In spec.template.spec
we have the new volumeMounts
and env
fields:
volumeMounts:
- mountPath: /files
name: file-mount
env:
- name: FILE_PATH
value: /files
These do basically the same as their equivalents in a compose.yml
file. volumeMounts.mountPath
says where to mount the volume inside the container. name
says which volume to use.
env.name
is the key for our environment variable in the container. value
is the value.
Now let's look at spec.template.spec.volumes
:
volumes:
- name: file-mount
hostPath:
path: /data/transcode
type: DirectoryOrCreate
We name the volume we're creating, then specify its path on the host. Note that the host in this case is actually minikube, not your host machine. The /data/*
directory is a special directory in minikube which always persists between restarts. type
is an optional field, but in this case we set it to DirectoryOrCreate
to make sure that the /data/transcode/
directory always exists.
Note that hostPath is only one kind of volume available on Kubernetes, and is not recommended for production use. More likely in production is something like AWS EBS storage or another type of cloud storage. For more information on Kubernetes volumes see here.
Deploying the Watcher
Our final service in this app is the watcher. This waits for new files to be uploaded then transcodes them using ffmpeg
. As ffmpeg
uses all available system resources by default, we need to limit the resources available to prevent our computer crashing. In spec.template.spec.containers.resources
of our deployment file, we set a limit on available resources:
resources:
limits:
cpu: 1.0
memory: 1G
This limits each container in our pod to using 1 CPU core and 1GB (1000MB) of memory. Note that we can also use other units: cpu: 500m
specifies 500 milli-cores of compute (i.e. half a core), while memory: 1Gi
would limit our memory usage to 1 gibibyte, which is 1024 mibibytes and a more traditional way to measure RAM usage.

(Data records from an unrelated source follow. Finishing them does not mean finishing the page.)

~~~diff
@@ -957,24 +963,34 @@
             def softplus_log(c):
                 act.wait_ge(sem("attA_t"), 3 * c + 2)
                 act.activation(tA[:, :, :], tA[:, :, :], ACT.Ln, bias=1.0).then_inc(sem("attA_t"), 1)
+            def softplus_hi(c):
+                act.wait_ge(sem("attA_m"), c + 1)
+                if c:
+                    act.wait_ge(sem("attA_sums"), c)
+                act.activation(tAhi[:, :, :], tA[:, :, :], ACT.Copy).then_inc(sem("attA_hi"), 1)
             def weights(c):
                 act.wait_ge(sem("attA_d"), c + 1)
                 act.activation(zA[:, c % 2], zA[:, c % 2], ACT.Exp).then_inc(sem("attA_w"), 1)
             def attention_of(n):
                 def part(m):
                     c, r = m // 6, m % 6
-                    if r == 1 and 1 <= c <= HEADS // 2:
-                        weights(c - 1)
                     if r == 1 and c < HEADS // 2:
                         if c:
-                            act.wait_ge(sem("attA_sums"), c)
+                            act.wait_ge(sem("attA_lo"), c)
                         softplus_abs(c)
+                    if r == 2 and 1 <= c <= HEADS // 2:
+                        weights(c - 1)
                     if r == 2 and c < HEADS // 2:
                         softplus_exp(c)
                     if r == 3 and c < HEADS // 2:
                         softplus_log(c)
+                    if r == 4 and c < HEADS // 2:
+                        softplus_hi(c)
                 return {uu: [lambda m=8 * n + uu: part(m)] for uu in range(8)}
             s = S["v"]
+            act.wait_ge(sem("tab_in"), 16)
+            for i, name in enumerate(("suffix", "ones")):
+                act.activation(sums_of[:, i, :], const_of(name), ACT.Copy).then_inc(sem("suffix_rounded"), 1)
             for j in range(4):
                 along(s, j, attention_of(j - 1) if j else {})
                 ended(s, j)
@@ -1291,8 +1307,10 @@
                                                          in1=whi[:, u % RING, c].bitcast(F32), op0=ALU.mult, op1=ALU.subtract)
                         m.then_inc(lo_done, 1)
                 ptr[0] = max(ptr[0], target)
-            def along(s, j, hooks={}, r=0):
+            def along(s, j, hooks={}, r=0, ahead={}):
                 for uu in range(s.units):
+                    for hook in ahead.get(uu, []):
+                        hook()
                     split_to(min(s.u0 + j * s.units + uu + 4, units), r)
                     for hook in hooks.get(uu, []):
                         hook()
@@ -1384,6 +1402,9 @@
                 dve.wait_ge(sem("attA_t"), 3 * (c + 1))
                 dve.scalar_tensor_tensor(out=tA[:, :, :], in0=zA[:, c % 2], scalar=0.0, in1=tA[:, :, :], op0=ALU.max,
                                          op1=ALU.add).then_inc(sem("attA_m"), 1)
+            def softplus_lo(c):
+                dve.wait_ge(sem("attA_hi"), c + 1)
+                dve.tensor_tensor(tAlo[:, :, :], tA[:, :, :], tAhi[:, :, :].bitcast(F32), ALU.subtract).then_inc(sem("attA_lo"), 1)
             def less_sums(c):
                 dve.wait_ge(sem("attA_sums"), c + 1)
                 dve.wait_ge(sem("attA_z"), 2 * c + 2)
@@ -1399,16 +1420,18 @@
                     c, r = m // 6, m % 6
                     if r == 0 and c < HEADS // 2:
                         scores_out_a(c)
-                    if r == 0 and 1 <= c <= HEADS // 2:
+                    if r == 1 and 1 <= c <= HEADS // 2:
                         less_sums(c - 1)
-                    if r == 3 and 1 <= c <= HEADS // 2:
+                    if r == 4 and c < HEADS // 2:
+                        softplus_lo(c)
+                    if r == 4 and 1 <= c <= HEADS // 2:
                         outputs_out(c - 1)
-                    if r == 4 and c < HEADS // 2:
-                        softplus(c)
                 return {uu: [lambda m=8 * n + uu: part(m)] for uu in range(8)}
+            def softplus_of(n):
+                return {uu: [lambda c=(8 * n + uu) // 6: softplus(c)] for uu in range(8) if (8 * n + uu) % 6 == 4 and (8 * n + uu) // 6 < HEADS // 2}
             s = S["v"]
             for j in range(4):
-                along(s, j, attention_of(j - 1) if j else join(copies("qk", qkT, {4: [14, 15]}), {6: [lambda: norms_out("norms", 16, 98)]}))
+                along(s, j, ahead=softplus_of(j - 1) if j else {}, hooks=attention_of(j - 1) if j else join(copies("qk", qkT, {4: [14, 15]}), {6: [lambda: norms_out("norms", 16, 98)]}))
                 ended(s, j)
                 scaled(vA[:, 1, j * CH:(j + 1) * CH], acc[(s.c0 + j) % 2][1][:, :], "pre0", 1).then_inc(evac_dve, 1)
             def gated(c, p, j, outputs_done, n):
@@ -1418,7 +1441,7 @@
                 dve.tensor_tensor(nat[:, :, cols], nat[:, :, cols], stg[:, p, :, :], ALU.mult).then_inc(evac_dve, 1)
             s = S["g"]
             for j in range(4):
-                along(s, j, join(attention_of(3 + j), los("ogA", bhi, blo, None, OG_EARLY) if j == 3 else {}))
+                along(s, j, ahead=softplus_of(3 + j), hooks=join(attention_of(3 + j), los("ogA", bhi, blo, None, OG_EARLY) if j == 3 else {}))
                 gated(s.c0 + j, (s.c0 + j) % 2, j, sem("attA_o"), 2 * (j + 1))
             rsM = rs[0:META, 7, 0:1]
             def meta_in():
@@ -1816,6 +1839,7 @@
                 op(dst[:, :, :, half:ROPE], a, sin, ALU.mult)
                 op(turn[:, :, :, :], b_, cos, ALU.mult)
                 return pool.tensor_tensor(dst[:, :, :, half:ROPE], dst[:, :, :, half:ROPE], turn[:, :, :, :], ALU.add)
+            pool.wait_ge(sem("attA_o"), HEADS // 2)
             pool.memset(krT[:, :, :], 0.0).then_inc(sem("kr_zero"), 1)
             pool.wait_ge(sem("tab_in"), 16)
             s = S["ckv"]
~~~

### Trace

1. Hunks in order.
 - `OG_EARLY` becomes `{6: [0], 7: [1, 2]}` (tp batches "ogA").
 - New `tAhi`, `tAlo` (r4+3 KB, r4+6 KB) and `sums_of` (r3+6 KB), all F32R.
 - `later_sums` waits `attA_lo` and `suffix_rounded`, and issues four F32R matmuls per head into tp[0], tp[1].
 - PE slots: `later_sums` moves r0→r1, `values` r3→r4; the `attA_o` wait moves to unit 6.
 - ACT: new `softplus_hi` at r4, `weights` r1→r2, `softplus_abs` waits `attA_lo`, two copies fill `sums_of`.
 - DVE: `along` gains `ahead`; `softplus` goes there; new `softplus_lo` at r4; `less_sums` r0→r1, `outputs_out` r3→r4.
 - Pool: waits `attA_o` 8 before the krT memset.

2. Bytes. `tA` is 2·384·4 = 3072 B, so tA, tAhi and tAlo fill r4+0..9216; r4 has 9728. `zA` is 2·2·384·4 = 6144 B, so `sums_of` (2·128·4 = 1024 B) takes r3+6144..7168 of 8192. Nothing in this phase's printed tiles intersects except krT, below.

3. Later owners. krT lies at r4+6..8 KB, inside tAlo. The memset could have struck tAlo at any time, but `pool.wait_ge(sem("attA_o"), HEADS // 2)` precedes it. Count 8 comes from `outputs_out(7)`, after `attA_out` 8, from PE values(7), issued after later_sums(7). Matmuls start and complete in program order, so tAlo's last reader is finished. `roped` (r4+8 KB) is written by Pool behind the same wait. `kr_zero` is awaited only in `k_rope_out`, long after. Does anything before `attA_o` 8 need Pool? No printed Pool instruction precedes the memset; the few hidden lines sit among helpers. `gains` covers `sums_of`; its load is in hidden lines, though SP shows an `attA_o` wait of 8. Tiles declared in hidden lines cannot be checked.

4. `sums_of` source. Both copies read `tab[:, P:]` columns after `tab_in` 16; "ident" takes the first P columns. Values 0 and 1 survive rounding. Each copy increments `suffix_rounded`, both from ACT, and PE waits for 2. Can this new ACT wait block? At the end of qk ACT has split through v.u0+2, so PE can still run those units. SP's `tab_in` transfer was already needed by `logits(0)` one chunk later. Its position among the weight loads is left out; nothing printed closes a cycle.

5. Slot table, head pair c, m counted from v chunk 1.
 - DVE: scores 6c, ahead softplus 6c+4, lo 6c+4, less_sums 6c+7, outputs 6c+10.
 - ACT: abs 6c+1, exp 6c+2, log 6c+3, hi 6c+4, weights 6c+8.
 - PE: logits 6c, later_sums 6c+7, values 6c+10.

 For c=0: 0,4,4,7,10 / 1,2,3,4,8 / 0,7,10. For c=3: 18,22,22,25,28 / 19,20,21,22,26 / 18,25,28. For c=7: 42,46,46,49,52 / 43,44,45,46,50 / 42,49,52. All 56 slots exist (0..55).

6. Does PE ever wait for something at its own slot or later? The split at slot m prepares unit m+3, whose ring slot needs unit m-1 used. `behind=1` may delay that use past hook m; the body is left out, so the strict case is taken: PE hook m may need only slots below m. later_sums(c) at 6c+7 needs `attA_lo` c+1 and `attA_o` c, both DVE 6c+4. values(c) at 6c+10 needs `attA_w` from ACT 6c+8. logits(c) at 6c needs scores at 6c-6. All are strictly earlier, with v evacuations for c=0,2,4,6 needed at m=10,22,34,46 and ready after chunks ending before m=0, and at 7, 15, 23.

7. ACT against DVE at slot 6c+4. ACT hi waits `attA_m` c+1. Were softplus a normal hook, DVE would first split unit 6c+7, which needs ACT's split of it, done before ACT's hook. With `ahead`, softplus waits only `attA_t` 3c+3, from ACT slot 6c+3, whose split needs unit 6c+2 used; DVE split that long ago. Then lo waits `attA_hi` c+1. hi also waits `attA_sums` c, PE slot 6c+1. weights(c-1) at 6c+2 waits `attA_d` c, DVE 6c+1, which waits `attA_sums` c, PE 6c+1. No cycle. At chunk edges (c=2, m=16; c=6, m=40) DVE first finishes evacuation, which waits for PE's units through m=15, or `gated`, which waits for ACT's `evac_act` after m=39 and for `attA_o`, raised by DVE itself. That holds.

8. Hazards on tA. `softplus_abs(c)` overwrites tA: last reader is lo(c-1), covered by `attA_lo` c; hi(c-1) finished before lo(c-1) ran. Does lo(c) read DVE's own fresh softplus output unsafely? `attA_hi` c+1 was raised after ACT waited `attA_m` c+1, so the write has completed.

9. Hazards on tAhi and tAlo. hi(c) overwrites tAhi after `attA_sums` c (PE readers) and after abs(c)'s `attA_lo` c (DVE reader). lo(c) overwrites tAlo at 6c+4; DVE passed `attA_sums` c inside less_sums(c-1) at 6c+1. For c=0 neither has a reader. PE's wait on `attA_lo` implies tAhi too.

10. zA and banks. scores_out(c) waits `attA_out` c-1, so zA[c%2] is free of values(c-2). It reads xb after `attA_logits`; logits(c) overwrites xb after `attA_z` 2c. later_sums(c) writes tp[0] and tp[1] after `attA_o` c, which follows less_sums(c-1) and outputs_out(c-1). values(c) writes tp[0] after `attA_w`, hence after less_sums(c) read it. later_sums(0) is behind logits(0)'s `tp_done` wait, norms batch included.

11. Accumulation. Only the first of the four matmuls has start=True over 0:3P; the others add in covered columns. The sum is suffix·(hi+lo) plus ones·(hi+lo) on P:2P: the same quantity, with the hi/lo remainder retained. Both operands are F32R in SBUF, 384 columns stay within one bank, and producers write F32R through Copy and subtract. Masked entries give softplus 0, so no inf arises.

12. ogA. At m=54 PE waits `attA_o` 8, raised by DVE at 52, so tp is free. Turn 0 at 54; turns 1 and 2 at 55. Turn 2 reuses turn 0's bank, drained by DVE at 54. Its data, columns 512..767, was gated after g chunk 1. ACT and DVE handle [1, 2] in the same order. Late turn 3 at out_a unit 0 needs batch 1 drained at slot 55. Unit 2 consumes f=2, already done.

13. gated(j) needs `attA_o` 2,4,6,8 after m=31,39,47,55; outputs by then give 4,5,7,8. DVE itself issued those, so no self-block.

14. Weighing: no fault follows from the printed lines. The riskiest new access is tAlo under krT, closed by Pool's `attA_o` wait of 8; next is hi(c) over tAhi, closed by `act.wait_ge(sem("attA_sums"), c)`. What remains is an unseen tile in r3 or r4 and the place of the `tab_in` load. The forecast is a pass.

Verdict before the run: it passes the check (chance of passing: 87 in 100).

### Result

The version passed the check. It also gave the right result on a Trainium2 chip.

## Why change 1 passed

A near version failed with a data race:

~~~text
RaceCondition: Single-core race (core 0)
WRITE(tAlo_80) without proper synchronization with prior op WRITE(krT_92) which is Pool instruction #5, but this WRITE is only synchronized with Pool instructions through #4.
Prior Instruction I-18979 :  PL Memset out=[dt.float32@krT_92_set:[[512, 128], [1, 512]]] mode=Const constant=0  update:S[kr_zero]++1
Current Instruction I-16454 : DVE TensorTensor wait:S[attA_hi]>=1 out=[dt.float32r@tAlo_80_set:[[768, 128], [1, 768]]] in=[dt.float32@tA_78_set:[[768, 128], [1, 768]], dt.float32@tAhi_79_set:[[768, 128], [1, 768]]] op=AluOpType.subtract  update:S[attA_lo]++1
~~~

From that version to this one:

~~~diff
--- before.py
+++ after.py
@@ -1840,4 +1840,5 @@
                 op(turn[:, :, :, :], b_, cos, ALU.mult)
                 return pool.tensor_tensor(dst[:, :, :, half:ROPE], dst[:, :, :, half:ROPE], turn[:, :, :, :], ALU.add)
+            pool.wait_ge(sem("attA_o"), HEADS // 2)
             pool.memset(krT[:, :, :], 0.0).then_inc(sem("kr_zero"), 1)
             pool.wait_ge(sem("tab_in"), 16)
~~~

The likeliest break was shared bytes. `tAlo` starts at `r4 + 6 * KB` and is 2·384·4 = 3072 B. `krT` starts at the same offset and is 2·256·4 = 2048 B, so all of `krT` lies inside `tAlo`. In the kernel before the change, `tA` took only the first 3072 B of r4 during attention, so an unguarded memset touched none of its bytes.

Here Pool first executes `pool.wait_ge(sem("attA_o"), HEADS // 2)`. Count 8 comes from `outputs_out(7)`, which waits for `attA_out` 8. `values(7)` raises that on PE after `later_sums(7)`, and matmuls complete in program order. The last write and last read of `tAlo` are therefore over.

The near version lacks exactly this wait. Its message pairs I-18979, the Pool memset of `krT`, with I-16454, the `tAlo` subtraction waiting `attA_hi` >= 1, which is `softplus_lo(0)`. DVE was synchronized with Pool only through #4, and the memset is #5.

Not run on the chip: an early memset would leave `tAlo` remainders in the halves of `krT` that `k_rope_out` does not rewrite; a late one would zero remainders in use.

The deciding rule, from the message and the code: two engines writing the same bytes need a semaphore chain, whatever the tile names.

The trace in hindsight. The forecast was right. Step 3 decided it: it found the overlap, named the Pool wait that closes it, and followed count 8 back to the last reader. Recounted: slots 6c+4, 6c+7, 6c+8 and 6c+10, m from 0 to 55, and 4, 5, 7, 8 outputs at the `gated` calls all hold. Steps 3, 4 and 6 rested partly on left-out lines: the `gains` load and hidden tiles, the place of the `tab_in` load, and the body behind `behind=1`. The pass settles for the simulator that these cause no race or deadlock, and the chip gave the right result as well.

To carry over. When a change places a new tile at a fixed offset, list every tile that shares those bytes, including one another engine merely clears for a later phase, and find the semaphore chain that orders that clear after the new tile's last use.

Another thing to note about watcher is that it has no service. As watcher is a purely server process, it has no need to expose any ports to the outside.

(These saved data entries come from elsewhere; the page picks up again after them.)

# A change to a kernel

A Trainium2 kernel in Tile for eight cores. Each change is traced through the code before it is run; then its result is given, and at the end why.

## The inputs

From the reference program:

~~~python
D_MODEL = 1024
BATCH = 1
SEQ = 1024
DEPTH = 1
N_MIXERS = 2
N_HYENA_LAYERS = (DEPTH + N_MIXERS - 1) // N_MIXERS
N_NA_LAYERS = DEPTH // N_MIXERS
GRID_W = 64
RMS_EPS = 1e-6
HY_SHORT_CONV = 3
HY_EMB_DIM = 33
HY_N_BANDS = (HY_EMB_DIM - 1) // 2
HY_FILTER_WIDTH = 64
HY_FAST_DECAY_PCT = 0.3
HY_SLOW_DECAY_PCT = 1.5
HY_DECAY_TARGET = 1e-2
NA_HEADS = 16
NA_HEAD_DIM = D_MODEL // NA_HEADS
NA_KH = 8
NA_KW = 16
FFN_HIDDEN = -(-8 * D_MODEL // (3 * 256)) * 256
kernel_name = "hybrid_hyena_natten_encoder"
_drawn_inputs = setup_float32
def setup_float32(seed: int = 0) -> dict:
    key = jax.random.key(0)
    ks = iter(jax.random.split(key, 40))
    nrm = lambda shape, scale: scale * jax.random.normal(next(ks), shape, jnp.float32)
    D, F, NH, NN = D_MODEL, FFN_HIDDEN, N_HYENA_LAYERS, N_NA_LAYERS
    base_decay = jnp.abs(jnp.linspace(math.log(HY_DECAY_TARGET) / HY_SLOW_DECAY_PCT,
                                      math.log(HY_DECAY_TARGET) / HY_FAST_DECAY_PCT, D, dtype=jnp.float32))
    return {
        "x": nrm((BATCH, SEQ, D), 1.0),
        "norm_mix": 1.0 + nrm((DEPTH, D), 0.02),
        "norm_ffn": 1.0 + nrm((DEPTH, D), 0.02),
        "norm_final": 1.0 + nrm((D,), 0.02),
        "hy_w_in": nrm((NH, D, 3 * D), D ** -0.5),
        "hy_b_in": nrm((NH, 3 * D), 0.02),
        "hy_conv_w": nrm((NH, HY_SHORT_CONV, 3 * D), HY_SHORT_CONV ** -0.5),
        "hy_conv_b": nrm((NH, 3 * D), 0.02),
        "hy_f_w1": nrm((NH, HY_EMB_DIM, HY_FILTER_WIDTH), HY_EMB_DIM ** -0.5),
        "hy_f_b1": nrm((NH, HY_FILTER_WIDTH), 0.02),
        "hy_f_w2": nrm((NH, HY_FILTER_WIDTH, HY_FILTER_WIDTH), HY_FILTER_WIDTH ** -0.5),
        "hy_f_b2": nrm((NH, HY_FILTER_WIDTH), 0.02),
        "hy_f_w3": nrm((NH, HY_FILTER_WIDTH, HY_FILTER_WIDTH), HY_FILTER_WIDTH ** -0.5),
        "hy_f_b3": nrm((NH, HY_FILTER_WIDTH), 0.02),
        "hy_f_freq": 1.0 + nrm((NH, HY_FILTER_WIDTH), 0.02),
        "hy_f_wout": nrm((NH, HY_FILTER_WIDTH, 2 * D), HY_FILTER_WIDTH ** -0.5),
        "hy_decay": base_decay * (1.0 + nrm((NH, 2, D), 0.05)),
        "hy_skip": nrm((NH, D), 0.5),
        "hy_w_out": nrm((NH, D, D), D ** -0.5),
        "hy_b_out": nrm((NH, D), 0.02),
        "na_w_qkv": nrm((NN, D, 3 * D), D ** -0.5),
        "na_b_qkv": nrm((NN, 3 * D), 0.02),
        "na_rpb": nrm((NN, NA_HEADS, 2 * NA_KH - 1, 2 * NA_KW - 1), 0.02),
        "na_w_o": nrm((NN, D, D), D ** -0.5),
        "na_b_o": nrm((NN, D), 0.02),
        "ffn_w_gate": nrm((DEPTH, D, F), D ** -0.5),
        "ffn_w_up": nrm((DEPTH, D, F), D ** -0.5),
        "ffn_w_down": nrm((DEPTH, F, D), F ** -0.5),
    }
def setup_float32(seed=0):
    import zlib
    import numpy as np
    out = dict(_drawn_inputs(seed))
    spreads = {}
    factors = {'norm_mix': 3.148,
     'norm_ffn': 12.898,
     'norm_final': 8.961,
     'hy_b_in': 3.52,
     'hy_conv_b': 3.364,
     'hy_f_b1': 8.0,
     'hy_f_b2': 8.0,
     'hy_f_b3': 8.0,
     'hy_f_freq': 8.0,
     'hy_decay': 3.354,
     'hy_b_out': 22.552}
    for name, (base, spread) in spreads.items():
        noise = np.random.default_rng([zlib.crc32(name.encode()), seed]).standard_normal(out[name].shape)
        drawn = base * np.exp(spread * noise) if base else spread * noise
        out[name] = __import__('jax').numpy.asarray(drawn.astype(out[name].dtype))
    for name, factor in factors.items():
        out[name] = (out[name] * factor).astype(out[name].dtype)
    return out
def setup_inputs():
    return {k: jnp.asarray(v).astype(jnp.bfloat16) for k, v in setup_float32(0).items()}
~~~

You can play with these resource limits for the watcher to see which works best for your system by using kubectl delete watcher
and redeploying until you find a balance between low resource usage and transcode speed which works for you.
Assignment
- Try converting an app you previously wrote in docker or with docker-compose to use Kubernetes-style deployment and run it on minikube. A good candidate for this might be the reader-writer demo from the docker-compose class - however, this requires more networking than we covered in this class.